• [Action item]
Check each line below for the word "transpose" and give the number of lines that have it, nothing more.

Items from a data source
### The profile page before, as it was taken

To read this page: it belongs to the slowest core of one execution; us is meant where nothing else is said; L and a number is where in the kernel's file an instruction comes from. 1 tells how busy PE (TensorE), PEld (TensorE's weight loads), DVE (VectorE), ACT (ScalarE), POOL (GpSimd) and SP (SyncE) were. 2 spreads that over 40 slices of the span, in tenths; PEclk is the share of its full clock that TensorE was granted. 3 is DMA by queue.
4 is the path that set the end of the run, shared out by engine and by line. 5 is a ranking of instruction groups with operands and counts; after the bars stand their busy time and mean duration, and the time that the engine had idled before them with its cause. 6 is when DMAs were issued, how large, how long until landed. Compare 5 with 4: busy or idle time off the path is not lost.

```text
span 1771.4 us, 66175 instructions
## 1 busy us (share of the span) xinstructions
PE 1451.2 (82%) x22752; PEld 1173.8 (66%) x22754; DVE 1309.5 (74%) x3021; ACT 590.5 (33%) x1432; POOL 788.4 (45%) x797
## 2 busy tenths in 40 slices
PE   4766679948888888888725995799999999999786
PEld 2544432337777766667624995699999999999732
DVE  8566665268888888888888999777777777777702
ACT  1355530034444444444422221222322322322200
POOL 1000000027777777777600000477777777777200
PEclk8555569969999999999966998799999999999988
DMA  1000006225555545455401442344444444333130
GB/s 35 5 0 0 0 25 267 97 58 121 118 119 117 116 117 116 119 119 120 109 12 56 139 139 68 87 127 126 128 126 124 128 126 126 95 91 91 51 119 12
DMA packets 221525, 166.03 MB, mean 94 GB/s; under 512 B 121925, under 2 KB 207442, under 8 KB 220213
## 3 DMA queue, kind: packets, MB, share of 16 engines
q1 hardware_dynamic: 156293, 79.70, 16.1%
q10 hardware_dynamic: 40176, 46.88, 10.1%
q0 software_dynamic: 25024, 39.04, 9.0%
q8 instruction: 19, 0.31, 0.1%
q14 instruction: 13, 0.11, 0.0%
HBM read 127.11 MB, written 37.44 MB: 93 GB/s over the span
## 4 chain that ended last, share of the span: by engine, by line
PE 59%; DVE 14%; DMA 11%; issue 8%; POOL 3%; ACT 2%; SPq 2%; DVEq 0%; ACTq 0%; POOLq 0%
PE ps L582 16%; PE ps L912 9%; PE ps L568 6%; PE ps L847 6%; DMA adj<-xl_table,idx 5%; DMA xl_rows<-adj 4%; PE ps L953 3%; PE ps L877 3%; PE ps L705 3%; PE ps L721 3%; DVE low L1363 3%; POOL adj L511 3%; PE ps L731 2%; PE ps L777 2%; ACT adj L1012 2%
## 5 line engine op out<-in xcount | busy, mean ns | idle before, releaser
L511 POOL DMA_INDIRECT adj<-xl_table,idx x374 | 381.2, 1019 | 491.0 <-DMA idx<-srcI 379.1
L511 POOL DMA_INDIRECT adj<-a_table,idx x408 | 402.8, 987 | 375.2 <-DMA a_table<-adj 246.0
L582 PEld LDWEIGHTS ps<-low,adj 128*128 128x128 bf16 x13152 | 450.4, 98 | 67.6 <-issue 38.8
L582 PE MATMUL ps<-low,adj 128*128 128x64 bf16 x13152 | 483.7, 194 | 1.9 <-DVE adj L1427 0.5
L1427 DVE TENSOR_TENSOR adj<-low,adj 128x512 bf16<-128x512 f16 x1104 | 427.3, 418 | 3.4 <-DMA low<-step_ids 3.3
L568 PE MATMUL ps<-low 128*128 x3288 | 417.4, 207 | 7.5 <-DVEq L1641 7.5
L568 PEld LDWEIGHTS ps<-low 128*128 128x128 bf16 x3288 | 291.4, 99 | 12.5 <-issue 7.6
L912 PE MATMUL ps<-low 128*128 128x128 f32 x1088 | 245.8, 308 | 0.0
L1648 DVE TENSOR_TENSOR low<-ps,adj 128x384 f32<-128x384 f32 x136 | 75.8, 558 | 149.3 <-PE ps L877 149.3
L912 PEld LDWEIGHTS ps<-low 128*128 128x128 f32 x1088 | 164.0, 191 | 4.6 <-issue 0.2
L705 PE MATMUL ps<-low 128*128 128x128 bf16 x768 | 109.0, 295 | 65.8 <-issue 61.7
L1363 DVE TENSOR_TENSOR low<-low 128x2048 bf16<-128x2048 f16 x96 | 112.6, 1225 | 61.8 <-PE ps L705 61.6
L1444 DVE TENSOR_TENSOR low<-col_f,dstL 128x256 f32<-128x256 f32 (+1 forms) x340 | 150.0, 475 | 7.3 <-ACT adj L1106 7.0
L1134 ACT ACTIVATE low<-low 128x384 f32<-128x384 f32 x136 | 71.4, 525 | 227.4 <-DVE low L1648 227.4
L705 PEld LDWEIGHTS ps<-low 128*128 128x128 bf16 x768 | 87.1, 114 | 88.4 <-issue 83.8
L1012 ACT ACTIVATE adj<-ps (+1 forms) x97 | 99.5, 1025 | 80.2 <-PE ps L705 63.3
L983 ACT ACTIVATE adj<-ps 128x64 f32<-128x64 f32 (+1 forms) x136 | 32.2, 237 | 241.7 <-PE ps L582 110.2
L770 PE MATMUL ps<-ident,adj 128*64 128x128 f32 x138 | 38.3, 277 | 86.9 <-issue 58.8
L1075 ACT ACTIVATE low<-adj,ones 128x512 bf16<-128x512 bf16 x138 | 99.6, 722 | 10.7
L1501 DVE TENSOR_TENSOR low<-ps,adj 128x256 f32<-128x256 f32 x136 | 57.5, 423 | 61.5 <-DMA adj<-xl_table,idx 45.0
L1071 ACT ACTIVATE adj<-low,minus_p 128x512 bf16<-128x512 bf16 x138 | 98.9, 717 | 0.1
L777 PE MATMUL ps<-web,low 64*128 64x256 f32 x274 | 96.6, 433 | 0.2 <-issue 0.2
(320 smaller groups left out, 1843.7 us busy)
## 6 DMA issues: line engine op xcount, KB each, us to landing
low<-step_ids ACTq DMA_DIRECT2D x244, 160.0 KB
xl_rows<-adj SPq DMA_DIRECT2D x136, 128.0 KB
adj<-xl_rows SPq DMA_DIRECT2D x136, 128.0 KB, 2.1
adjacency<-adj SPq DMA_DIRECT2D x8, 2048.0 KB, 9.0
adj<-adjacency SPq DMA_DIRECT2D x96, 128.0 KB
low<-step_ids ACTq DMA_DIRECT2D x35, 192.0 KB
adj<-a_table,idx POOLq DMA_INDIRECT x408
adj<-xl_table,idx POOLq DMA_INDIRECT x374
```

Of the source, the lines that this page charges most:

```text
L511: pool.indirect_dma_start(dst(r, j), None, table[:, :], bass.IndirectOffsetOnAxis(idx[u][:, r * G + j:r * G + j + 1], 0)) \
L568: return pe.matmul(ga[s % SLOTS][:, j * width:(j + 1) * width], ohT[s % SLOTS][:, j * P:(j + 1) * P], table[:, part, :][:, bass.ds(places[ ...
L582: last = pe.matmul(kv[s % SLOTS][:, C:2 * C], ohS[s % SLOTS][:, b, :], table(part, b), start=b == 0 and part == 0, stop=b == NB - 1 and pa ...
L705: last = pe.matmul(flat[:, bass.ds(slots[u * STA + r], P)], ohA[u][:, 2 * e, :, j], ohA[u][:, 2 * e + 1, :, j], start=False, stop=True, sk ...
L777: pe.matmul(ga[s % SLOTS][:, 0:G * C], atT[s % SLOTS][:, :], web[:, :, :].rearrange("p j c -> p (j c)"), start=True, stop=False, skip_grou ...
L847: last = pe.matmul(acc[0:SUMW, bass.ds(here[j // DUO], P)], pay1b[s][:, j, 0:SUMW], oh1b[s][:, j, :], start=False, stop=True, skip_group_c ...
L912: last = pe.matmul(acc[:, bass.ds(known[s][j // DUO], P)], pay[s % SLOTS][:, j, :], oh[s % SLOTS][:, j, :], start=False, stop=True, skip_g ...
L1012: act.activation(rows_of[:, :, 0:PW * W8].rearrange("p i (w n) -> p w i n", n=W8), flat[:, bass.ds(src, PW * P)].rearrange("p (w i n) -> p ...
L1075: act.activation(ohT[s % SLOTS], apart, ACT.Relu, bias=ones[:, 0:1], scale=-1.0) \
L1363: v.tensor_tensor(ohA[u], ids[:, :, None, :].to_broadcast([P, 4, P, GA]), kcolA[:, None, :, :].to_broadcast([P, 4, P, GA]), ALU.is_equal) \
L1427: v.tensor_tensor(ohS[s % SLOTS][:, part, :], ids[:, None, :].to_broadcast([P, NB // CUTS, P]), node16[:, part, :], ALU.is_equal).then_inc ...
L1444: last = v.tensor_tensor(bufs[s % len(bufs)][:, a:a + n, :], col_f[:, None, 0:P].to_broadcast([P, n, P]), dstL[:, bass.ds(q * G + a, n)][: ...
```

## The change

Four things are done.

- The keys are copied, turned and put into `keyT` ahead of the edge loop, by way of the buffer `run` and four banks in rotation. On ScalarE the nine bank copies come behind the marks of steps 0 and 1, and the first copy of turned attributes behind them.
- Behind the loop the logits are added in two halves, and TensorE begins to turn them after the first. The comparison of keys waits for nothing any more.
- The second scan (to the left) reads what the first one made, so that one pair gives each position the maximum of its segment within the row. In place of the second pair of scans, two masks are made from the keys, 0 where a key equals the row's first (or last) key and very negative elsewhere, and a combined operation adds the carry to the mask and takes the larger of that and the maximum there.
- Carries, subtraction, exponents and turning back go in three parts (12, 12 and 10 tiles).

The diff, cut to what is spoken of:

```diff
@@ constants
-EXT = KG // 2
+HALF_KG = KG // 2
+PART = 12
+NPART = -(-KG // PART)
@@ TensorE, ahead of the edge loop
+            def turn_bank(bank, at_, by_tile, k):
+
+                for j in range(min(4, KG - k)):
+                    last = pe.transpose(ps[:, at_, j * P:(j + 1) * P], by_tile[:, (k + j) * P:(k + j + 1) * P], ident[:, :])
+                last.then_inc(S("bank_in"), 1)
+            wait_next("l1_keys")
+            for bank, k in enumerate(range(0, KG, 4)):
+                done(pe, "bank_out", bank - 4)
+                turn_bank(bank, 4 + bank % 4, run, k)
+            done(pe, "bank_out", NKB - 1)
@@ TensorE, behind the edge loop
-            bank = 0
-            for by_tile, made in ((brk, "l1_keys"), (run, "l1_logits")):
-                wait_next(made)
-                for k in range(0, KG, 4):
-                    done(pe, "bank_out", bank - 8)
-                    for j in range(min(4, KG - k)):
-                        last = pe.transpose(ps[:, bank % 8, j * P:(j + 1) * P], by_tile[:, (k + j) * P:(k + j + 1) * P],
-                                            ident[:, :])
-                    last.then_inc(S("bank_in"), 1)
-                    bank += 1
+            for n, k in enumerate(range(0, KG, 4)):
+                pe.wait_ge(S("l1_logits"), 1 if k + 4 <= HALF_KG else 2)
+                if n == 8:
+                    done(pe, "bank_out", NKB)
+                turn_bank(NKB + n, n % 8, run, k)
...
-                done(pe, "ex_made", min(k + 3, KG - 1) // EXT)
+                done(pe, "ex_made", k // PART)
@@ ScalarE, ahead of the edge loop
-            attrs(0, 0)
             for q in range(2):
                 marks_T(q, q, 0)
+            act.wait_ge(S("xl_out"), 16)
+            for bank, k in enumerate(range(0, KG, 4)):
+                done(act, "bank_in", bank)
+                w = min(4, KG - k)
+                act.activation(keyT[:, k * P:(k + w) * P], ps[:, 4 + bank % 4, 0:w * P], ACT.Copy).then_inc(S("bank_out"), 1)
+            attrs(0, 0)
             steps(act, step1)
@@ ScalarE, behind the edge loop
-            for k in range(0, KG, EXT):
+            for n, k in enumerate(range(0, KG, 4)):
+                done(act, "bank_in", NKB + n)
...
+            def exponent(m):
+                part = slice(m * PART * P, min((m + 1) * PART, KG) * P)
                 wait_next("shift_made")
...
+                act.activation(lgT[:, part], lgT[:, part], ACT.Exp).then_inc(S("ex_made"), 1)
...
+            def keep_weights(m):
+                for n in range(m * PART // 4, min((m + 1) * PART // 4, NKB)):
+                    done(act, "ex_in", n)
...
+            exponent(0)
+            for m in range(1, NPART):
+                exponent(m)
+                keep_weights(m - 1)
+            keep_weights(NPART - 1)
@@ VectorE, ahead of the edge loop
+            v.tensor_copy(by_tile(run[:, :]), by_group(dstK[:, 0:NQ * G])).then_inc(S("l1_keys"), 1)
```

• [Written solution]
2